The Decoder July 24, 2025 IDIOCRACY

AI drug review tool Elsa faces scrutiny inside the FDA

The FDA is using Elsa, a generative AI system, to help evaluate new drugs. Staff quoted by CNN say the system can invent studies or misrepresent research data, while the FDA's head of AI acknowledges that hallucinations are possible.

WTF Index IDIOCRACY

◄ Terminator 2 Idiocracy 3 ►

Elsa's hallucinated studies and distorted research summaries in FDA drug review point more to eroded truth and overreliance than autonomous AI danger.

AI drug review tool Elsa faces scrutiny inside the FDA

The US Food and Drug Administration is using a generative AI system called Elsa to support work on new drug evaluations. According to staff members cited by CNN, the system can produce unreliable outputs, including invented studies and distorted descriptions of research data.

Elsa, short for Efficient Language System for Analysis, is meant to speed up drug approvals. The concern raised by insiders is not that AI is being explored, but that this particular tool is already being used in sensitive review work while its outputs may require careful checking.

What Elsa is being used for

The source describes Elsa as a generative AI system used by the FDA in the drug approval process. Its role includes helping review clinical protocols and helping assess risks during inspections.

Those are document-heavy tasks where speed can matter. A system that can summarize, compare, or analyze large amounts of material could appear useful in that setting. But the same tasks also depend on accuracy, because a wrong summary or a false reference can change how a reviewer understands the evidence in front of them.

That is why the reported problem is significant. Staff members say Elsa does not merely make minor mistakes. They say it can fabricate studies or misrepresent research data, which are exactly the kinds of errors that can undermine confidence in an AI-assisted review process.

Staff concerns center on hallucinations

One current FDA employee told CNN:

"Anything that you don’t have time to double-check is unreliable. It hallucinates confidently,"

That statement captures the core risk with generative AI in a regulatory workflow. If a reviewer has time to verify every output against the underlying research, the system may function as a rough assistant. If there is not enough time to check, the output can become a liability.

The issue is described as a known problem with large language models. These systems can generate fluent answers that sound authoritative even when the content is wrong. In Elsa's case, staff members reported that the tool frequently invents studies or misrepresents research data.

That distinction matters. An obvious error is easier to catch. A confident, research-like answer can be harder to challenge, especially when it appears inside a workflow designed to move faster.

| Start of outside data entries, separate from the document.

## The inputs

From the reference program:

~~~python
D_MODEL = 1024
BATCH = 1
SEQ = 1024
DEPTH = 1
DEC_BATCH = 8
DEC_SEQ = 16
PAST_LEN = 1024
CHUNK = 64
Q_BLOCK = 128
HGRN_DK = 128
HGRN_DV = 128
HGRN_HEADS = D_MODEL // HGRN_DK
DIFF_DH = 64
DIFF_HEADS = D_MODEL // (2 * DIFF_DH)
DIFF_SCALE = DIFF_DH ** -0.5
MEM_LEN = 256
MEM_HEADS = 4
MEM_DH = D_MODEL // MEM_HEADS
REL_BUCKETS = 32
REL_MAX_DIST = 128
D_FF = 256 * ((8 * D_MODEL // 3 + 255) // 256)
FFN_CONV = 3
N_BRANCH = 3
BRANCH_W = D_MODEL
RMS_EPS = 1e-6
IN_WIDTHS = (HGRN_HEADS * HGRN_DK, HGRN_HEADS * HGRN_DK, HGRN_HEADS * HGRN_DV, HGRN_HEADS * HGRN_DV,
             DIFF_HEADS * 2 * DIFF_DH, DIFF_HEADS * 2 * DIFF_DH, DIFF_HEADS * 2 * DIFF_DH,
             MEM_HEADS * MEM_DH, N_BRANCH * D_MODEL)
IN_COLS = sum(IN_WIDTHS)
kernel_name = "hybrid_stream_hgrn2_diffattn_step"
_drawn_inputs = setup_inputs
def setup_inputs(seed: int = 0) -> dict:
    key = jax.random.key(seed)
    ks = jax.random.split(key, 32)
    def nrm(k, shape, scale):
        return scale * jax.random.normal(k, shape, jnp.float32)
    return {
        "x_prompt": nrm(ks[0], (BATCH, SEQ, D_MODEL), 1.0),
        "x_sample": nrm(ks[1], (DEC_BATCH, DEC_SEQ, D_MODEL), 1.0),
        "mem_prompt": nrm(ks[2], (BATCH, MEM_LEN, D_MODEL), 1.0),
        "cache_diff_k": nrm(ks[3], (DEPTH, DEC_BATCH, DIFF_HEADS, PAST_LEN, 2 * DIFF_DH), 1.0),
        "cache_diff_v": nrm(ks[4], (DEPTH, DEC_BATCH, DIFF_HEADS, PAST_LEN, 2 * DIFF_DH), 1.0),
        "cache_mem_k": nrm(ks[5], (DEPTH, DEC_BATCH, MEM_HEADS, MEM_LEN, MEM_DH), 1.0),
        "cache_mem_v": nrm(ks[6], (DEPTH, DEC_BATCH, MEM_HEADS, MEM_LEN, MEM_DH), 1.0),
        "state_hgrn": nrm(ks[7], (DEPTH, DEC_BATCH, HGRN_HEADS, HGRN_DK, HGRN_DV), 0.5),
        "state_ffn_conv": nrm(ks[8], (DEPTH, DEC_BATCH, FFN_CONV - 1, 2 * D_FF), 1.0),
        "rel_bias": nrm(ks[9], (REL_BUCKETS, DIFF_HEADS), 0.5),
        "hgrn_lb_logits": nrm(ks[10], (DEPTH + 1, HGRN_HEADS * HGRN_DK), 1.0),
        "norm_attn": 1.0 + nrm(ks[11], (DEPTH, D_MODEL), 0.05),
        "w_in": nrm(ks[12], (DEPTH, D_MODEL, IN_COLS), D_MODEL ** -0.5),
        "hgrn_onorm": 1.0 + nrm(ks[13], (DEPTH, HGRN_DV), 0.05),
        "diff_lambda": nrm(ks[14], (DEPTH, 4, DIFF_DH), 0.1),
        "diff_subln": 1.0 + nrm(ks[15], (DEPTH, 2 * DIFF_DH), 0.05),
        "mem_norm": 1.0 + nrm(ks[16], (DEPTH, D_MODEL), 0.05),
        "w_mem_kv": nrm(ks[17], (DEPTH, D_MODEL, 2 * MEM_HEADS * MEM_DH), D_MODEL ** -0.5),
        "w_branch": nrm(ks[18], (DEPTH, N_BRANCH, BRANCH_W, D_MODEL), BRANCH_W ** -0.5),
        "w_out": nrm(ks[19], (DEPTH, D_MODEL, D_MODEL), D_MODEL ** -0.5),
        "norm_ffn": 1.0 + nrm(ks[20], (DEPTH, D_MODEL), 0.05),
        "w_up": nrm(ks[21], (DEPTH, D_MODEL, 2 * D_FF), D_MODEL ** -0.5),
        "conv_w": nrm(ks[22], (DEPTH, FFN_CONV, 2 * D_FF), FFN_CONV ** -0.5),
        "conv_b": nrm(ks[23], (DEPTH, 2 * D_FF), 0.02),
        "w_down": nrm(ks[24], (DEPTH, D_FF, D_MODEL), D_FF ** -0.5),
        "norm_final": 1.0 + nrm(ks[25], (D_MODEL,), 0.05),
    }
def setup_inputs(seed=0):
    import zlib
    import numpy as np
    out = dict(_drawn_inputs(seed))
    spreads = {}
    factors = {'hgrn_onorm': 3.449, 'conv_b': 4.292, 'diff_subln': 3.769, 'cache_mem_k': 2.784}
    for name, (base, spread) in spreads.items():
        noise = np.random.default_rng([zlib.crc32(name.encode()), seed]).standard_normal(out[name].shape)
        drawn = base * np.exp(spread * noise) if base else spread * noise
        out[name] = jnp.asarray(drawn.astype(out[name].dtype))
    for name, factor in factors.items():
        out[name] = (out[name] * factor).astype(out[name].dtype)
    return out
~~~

The FDA acknowledges the risk

The FDA's head of AI, Jeremy Walsh, acknowledged that Elsa can face the same issue seen in other generative AI systems. He said:

"Elsa is no different from lots of [large language models] and generative AI. They could potentially hallucinate."

That acknowledgement does not remove the concern. It clarifies the tradeoff. The agency is using a tool that can help accelerate review work, while also recognizing that the technology can produce false or misleading material.

For a system used in drug evaluation, that creates a practical question: how much checking is enough? If every AI-generated statement must be verified, the efficiency gain may be limited. If outputs are not checked closely enough, the agency risks relying on material that staff say may be wrong.

A regulatory gray area

The source says Elsa operates in a regulatory gray area because there are currently no binding rules for AI in US healthcare. That leaves the FDA using generative AI in a setting where the oversight framework has not caught up with the technology.

This gap is especially important because Elsa is not described as a casual office tool. It is already being used to review clinical protocols and assess risks during inspections. Those uses place the system inside the practical machinery of regulation.

The situation points to several issues that follow directly from the reported facts:

AI-assisted drug review depends on verification, especially when outputs can include fabricated studies.
Inspection risk assessments may be affected if research data is misrepresented.
Staff confidence can be weakened when a tool produces fluent but unreliable answers.
Without binding rules for AI in US healthcare, agencies may be left to manage these risks internally.

Why this matters for AI in drug approval

Elsa shows both the appeal and the danger of generative AI in high-stakes administrative work. The appeal is speed. The danger is that speed can turn into overreliance if people treat an AI-generated answer as dependable before it has been checked.

The staff warning is direct: if there is no time to double-check, the result cannot be trusted. That is a demanding standard, but it fits the type of work described in the source. Drug review, clinical protocol analysis, and inspection risk assessment all depend on careful handling of evidence.

The FDA's use of Elsa therefore raises a broader question for institutions adopting generative AI: where should these systems assist, and where should their outputs be treated only as drafts that require verification? Based on the concerns described by staff, Elsa's usefulness depends less on how confidently it answers and more on whether its answers can be checked against real research.